Alcanzó Martín y Soler gran popularidad en su tiempo, reconocida por el mismo Mozart, que no dudó en tomar un pasaje de Una cosa rara para la música de la cena en su Don Juan, junto a otro de Sarti y una autocita de Las bodas de Fígaro.

Popularidad que fue unida a una alta consideración, por más que hoy nos pueda parecer exagerada. Así, Lorenzo Da Ponte -libretista de Mozart y de Martín- se refiere en sus memorias a "dos compositores de gran genio pero casi diametralmente opuestos por el estilo de su escritura". Diferencias que no impiden a Da Ponte, aludiendo a Martín y Soler, hablar "de aquellas melodías dulcísimas que se sienten en el alma y que pocos son capaces de imitar".

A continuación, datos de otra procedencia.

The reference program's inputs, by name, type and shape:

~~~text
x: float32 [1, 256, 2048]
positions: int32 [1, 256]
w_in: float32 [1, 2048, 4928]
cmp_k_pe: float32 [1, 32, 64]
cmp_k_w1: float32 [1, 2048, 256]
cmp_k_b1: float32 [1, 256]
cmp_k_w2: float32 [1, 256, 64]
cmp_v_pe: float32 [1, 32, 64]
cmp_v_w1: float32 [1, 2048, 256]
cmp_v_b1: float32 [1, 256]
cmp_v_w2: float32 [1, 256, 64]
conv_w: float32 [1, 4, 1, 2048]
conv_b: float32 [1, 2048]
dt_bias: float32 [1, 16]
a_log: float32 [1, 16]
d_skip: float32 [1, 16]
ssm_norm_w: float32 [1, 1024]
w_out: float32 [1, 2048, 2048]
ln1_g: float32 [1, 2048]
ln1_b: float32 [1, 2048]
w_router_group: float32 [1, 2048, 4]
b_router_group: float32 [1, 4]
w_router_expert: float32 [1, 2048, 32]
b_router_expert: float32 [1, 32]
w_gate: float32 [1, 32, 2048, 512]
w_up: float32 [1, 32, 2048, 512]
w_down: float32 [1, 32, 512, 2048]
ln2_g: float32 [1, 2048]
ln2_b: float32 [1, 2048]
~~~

Nacido en Valencia en 1754, Martín y Soler fue organista en Alicante, marchó después a Italia, se ganó en Viena la admiración del emperador José II para acabar en la corte petesburguesa de Catalina II, la zarina que se convertiría en libretista del músico español. Tras una estancia en el Reino Unido, nuestro músico regresa a San Petesburgo, en donde muere el año 1806, tras una etapa de menor brillo: la ópera francesa había dominado a la italiana en los gustos del público ruso.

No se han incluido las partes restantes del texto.